Originally Posted by
Wes
The fact remains just as Tennessee showed, you're dealing with 18-21 year olds. Anything can happen. Let's stop acting like Illinois State was some terrible team. Technically, the numbers say they were a better team than the Techsters coming in to this game and as much as some of you like to act like the numbers don't matter, they do.
I'm not trying to get into a debate on this, but as someone who evaluates coaches for a living, how do you determine someone's lacking in X's and O's after watching them coach 1 game?
I've watched Spoon from when she coached in the ABA through these 11 games and she does not lack knowledge in the tactical parts of the game. She is a much better communicator of the X's and O's than many college coaches who've been doing this for years. You can tell this by the in-game adjustments she makes and how much more prepared this team has looked. You can also tell by the fact that she's not drawing up a play every single timeout which is usually a sign of an insecure coach who lacks preparation pre-game. When the game starts a coach should be 90% done with their job.
Just because a team loses a game doesn't mean a coach got outcoached. You get outcoached by not being prepared for the opponent's schemes, not making adjustments, poor clock management and not communicating with your players. Coaches are managers, not magicians. Tech missed shots and got beat on the defensive end. Can a coach hit shots or cut off the baseline from the bench?
You don't get a better sample of what someone is capable of than taking the same players and doing a complete 180 mid season.
It is far too easy to chalk up former players as "motivators" or "recruiters" as opposed to tacticians when they become coaches and dismiss the fact that they just might actually know what they're doing while the coach who was probably the last pick on the playground as a youngster is an intelligent X's and O's guru and film junkie. It's not like the extent of her coaching and preparation is deciding which ref to staredown, which direction to pace on the sideline and how to come across more "intense" when the camera pans to her.
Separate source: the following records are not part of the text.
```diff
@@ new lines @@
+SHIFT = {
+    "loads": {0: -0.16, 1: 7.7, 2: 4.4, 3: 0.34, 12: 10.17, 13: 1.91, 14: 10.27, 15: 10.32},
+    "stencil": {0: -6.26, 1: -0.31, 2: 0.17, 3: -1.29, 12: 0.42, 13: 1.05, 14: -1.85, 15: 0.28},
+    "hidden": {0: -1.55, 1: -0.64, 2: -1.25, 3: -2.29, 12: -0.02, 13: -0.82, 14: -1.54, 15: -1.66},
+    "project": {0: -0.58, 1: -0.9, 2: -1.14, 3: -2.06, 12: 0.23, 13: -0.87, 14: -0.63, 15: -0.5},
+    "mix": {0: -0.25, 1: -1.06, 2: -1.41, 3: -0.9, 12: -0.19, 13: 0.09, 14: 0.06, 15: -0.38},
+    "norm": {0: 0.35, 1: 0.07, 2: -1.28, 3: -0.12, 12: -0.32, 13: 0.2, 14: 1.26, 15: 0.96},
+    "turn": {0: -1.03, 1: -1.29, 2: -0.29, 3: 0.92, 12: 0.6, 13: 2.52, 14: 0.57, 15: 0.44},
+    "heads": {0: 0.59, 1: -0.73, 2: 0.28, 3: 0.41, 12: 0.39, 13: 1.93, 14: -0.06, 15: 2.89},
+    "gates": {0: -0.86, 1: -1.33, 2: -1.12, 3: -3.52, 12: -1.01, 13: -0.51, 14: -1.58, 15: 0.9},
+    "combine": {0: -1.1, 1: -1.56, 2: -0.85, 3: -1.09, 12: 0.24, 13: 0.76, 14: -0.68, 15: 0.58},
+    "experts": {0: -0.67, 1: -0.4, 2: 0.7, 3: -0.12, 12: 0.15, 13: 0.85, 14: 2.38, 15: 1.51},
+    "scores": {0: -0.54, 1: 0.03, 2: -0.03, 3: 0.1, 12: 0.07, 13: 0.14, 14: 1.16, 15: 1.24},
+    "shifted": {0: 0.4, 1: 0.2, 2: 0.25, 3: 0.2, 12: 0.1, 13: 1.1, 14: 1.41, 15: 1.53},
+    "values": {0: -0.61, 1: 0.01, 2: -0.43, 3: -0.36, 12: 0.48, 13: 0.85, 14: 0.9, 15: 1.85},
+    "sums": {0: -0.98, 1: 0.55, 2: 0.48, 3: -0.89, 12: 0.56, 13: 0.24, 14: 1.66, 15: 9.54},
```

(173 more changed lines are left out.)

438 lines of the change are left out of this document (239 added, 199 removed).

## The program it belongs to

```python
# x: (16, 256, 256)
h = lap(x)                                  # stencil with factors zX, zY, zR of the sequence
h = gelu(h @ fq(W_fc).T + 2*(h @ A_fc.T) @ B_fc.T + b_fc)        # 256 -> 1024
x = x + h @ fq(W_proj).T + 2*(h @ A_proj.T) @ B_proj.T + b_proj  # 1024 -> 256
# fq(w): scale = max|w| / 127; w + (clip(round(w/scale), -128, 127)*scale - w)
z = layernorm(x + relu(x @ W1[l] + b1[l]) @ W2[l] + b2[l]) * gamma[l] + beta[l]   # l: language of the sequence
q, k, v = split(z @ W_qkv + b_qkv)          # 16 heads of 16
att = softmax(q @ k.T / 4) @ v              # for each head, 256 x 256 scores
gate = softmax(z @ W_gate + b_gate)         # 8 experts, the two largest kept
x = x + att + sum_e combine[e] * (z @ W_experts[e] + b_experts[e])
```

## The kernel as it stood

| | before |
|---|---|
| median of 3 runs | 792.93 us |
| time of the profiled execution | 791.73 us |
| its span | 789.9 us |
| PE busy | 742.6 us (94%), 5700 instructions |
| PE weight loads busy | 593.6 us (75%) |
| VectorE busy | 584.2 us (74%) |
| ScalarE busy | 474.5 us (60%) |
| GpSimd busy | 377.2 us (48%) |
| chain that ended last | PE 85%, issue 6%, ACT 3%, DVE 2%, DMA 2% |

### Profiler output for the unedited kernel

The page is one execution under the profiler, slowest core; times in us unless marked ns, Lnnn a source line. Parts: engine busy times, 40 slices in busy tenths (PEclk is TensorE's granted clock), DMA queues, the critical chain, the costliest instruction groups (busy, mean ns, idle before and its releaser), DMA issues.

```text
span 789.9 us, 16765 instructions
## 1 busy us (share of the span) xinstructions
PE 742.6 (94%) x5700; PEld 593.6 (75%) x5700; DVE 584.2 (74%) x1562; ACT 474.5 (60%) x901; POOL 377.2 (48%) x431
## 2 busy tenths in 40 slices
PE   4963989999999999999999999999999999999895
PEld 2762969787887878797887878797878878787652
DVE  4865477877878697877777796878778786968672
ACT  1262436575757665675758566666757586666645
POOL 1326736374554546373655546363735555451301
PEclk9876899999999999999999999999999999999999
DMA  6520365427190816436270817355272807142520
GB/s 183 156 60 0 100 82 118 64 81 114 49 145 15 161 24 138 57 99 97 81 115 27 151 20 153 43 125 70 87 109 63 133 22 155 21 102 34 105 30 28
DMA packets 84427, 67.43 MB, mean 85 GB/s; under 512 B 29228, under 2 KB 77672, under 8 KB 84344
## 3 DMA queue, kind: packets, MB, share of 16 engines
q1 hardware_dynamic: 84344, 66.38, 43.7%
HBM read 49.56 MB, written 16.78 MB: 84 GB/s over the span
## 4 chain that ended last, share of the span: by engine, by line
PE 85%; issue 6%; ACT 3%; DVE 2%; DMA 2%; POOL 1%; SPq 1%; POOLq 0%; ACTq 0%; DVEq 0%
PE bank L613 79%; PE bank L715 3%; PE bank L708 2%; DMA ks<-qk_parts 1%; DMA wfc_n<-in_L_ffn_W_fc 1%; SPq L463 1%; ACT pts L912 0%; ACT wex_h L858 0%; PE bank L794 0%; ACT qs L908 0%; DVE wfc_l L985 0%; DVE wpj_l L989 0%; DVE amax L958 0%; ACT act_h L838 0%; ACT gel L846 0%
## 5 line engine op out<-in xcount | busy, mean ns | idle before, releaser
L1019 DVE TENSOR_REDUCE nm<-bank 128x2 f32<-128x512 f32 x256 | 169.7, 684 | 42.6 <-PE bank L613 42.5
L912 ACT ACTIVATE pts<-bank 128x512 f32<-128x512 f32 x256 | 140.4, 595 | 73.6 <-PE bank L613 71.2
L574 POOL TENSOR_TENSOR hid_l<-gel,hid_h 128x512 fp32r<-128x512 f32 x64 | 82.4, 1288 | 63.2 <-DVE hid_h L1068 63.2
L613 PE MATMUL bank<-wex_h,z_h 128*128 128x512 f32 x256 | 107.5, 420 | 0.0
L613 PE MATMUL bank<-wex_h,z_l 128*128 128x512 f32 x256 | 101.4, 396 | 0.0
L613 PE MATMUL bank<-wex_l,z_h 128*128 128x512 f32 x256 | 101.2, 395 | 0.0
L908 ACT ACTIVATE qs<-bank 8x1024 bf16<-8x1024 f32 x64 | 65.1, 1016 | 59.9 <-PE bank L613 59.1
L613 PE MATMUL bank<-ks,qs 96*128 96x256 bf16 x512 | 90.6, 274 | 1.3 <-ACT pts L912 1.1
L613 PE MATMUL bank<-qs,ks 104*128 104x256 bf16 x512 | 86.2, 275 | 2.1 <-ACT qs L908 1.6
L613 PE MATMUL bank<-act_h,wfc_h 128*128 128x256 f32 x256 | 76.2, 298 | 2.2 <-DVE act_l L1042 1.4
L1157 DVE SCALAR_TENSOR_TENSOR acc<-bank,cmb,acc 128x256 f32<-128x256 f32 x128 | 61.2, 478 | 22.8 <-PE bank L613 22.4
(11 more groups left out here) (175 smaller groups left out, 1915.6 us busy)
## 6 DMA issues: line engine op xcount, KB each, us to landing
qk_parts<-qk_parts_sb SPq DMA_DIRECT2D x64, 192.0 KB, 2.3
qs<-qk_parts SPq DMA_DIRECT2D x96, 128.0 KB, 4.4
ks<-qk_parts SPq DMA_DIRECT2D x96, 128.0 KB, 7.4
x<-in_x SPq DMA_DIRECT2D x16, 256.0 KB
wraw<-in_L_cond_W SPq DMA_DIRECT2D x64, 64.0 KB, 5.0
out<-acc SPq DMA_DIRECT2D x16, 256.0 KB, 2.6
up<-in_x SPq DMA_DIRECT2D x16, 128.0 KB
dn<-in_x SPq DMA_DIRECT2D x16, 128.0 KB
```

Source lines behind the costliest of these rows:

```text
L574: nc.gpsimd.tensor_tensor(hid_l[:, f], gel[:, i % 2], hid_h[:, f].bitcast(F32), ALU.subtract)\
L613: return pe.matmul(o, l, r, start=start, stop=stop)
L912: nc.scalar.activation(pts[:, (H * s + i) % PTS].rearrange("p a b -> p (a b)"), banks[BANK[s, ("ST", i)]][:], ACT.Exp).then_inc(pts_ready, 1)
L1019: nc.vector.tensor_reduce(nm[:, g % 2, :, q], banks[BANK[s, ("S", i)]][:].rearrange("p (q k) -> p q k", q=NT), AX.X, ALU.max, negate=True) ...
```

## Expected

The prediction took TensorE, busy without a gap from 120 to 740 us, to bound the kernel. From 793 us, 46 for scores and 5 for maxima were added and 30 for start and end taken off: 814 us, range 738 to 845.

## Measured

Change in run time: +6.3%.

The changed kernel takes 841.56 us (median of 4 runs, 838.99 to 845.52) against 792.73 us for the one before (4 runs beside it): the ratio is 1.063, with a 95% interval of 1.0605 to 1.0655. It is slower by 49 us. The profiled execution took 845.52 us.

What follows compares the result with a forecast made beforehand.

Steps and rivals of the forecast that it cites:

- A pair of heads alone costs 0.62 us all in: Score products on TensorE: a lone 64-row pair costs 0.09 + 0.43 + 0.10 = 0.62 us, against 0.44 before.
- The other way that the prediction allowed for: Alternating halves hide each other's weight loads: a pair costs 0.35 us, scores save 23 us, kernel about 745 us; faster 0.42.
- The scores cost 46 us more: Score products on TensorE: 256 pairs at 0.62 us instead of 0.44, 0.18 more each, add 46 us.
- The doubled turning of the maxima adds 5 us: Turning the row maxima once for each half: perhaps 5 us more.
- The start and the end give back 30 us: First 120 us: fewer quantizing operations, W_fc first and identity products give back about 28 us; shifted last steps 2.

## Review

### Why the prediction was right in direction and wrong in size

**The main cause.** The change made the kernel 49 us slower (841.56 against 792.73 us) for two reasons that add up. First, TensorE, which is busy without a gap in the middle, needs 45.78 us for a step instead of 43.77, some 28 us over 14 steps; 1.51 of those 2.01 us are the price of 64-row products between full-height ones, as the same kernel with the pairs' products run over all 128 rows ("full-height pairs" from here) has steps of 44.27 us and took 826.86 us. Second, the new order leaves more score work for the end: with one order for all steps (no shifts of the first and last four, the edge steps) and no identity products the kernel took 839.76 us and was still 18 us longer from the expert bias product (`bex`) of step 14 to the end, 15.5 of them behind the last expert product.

Spoon doesn't need an X's and O's coach more than any other head coach does nor does she need to "translate being a coach on the floor to being a coach on the sideline" any better than she did during the 8 game winning streak. That's a fall back excuse that's far too convenient just because we're talking about a former player, not an honest evaluation of her abilities as a coach. Teams lose games sometimes. It's ok.
A true evaluation shows that Spoon's substitution patterns are too generous and a need to get on the same page as her point guard(s). Unless they're pressing, a 7-8 player rotation fits her scheme best. I also don't know whether or not it was a matter of using this as a learning experience for Bendolph but there were 3 times where she should have been taken out of the game for poor decision making.
What she needs is what Chris Daley is to Geno, what Mahorn is to Laimbeer, what Tex was to Phil Jackson, or what Jolette Law was to Vivian Stringer, someone to help cultivate a certain environment surrounding the program on and off the court and can handle working with such a dominant personality, not people in awe.